Tracing the diffusion of rumors in real time
As the development of Pheme comes to term it should be capable of identifying rumors, the true and the false, to trace their development on real time. One of the possible approaches to following a rumor is to trace the origin of a copy pasted text or fragment that has eventually undergone some transformations. However, tracing a news topic that has been picked up by different medias, or in the form of discussions on social networks requires a more complex approach.
One of the ambitious tools Pheme desires to develop would allow the tracing of implicit links between articles, posts, and conversations on Twitter that refer to the same information, but that, for example, contain contradicting details. To do this the tracing will repose upon not the precise order of the words but upon a more flexible structure, that of the grammatical relationship between words.
As a result, a tweet declaring a fact (be it true or false) will not be analyzed by Pheme individually, but amidst a sequence, amidst a relational network. In this way, Pheme would propose its users indications as to the veracity of the analyzed information, providing, for instance, the space-time frame in which it was expressed, or the degree to which its authors are reliable based on their status and past publications.
From the London riots to project Pheme
The Pheme project was conceived in the wake of the 2011 London riots. At the time, the Guardian and the London School of Economics associated around the project “Reading the Riots”; a social research study that was interested in understanding the role of social media during these events.
Rob Procter, now a professor of the Computer Science department at the University of Warwick, analyzed with his team more than 2.5 million tweets posted during the riots. This work allowed them to study the diffusion of seven rumors that spread through Twitter. Following this research, the Guardian put up a visual interface allowing readers to observe on an interactive chronological line the progression of the tweets confirming, contradicting, questioning or commentating one of these rumors.
“The project with the Guardian gave us an idea of the meanings people give information they receive from social platforms such as Twitter,” Rob Procter says, “It suggested that we could use the information that we gathered to teach machines to foresee automatically, or semi-automatically, the veracity of the information on social networks.”
To reach the results published in the Guardian, they had to use a manual method of data sorting, Rob Procter specifies. In the framework of project Pheme, this procedure has been programmed onto computers so they might be capable of classifying data that confirms, opposes, questions or comments an information.
A multidisciplinary team
Behind Pheme, there is a team of academics, experts and journalists coordinated by the University of Sheffield. Relative to the fields of machine learning, data-mining, journalism, human-computer interaction and visualization, they meet face-to-face two or three times a year and collaborate regularly through Skype. From its beginning in 2013, the project has been financed by the European Commission.
To elaborate models of data verification, the researchers have relied upon collecting data from past cases of rumor proliferation on social media, such as the crash of Germanwings or the Ottawa shooting. “In such news stories, we expect to find erroneous information, misinterpreted information, or hoaxes surrounding the real events,” Rob Procter explains.
The swissinfo.ch teams have helped researchers understand the work and needs of journalists. “Our role has also been to provide deep analysis of the rumors that circulated after events such as the Charlie Hebdo shooting, or the Germanwings crash,” adds Geraldine Wong Sak-Hoi, a swissinfo representative.
With the researchers, the journalists have developed data verification and sorting protocols.
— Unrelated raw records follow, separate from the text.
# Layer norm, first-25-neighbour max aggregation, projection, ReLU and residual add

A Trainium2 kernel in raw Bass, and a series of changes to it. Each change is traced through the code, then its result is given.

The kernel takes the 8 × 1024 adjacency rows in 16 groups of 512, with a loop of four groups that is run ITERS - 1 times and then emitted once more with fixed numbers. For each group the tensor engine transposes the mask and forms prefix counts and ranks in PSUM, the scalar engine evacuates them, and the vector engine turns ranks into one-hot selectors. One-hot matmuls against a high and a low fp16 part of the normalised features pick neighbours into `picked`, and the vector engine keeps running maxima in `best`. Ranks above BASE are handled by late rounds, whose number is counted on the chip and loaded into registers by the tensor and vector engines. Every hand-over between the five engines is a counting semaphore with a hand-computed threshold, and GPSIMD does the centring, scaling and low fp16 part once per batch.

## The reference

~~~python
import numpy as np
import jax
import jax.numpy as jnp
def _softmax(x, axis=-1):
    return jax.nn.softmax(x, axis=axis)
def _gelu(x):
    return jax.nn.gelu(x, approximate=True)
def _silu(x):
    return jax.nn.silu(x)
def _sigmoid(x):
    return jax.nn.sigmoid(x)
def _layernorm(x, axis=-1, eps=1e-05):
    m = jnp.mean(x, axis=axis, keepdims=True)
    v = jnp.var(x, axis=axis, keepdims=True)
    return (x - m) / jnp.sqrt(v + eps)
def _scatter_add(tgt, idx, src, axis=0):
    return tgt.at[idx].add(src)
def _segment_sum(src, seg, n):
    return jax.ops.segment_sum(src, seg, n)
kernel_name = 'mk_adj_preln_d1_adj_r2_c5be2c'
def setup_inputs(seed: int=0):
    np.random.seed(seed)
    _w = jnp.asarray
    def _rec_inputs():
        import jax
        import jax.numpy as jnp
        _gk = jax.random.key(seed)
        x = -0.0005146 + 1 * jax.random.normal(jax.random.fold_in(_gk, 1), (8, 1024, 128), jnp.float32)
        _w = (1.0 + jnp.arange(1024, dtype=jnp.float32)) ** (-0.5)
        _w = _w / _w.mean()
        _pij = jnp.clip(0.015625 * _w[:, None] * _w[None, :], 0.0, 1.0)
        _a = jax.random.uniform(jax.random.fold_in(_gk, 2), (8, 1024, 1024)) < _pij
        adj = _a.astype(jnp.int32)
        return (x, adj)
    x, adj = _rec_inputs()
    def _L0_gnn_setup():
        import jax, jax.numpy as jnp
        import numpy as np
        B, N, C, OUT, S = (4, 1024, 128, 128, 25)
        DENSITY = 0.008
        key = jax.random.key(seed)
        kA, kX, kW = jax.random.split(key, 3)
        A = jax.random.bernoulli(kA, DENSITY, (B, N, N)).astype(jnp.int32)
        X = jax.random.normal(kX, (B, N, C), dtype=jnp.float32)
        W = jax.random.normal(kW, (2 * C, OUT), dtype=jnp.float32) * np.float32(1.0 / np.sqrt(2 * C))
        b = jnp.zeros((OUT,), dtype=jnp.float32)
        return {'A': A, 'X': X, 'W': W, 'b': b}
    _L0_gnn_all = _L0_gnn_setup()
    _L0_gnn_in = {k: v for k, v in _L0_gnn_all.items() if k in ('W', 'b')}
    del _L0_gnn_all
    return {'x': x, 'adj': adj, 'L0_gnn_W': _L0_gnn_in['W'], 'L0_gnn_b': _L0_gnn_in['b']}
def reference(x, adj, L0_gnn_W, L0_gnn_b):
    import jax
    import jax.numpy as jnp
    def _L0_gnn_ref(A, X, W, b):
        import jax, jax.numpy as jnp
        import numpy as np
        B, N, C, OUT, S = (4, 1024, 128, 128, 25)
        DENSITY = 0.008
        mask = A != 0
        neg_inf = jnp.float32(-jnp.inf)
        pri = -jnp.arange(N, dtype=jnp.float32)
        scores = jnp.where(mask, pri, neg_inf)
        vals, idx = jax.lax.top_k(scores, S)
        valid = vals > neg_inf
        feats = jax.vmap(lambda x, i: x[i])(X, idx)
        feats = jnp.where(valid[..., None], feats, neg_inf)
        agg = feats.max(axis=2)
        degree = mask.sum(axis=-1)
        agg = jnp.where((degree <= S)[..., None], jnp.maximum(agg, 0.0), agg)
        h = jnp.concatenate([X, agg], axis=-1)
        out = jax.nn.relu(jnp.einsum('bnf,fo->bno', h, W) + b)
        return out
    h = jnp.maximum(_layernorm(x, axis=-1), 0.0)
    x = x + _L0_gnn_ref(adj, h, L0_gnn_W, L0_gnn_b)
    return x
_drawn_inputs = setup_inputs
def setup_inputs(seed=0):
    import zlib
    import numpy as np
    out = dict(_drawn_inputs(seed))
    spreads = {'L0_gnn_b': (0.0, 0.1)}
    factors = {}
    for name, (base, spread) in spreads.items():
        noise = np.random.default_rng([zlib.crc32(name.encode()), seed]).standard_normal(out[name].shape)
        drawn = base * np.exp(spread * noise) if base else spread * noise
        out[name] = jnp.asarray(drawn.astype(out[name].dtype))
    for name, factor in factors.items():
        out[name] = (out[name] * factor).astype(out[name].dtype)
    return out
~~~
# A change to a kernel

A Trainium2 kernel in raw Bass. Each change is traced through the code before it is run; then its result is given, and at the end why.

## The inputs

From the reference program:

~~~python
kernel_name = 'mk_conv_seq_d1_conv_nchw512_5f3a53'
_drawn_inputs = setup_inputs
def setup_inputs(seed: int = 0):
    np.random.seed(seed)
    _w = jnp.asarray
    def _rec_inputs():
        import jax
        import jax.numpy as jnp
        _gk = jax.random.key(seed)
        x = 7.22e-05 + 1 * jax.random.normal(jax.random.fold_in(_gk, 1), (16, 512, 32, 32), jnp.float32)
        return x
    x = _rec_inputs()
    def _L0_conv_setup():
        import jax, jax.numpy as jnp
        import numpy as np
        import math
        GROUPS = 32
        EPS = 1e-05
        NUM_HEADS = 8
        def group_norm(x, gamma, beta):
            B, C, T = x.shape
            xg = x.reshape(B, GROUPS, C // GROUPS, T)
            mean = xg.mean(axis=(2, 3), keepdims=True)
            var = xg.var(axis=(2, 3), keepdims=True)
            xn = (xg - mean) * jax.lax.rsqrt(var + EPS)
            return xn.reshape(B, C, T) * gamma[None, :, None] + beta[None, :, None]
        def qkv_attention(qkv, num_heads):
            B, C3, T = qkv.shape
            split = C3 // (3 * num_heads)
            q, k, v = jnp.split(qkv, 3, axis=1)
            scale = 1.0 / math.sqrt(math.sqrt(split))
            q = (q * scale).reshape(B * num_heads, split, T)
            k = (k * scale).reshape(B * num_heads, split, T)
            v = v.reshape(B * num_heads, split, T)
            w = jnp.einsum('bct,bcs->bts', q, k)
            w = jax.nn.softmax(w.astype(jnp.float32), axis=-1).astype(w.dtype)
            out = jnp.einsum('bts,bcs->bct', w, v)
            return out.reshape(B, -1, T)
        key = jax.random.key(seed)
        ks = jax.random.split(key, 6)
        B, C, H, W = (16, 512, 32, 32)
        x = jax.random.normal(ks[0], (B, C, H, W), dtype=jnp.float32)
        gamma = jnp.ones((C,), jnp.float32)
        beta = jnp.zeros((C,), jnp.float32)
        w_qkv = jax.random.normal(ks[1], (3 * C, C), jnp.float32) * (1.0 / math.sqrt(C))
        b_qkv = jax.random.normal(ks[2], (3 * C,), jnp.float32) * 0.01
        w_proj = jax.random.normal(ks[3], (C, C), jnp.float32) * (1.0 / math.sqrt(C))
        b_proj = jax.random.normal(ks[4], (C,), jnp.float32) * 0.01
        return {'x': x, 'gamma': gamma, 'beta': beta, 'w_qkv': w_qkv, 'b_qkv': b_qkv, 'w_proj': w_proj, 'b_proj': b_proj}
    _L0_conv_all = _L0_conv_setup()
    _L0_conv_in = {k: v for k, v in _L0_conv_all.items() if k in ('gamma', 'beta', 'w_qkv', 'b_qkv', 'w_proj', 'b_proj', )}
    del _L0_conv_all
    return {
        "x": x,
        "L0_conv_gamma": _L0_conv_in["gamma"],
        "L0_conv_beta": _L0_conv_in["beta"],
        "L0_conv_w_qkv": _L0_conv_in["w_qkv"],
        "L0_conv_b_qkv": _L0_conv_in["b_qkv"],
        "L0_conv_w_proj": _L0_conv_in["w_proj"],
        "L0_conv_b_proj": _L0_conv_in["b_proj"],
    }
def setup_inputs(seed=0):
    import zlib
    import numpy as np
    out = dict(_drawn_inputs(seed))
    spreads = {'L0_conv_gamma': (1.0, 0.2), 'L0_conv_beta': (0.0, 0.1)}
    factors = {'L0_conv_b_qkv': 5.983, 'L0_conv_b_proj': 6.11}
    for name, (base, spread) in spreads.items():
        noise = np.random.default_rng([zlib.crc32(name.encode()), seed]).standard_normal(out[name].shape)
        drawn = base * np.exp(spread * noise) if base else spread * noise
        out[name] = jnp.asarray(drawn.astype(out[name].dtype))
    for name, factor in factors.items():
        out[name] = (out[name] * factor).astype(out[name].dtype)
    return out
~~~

Once the data was sorted, analyzed and verified by human experts, machine learning algorithms were run to reproduce their work. The objective being that the algorithms reach the same conclusions as the researchers before moving on to use it on new data.
The platform Pheme developed for journalists is currently at its testing phase. Many of the technologies composing the tool, plus the data relating to the rumors studied by the consortium, should soon be available on open source. If this project seems promising and avant-garde, it is still at its initial phases, as Geraldine Wong Sak Hoi confirms on an article published last June on swissinfo.ch. Time is still necessary for machines to perfectly identify and indicate the veracity of content, “a difficult job to accomplish in all of its precision,” she observes.
If in the future algorithms should help humans distinguish between the true and the false, other strategies must be put to practice today to fight against false information. Simple tools like the “verified account” badge on Twitter, or the mention of “sponsored link” on certain online media already constitute a clear means of identifying fake accounts or ads. However these indicators are rarely mastered by young adults, as a recent study by the Stanford History Education Group shows. This study proves that education on information and media needs to be given a more relevant position, especially in school programs.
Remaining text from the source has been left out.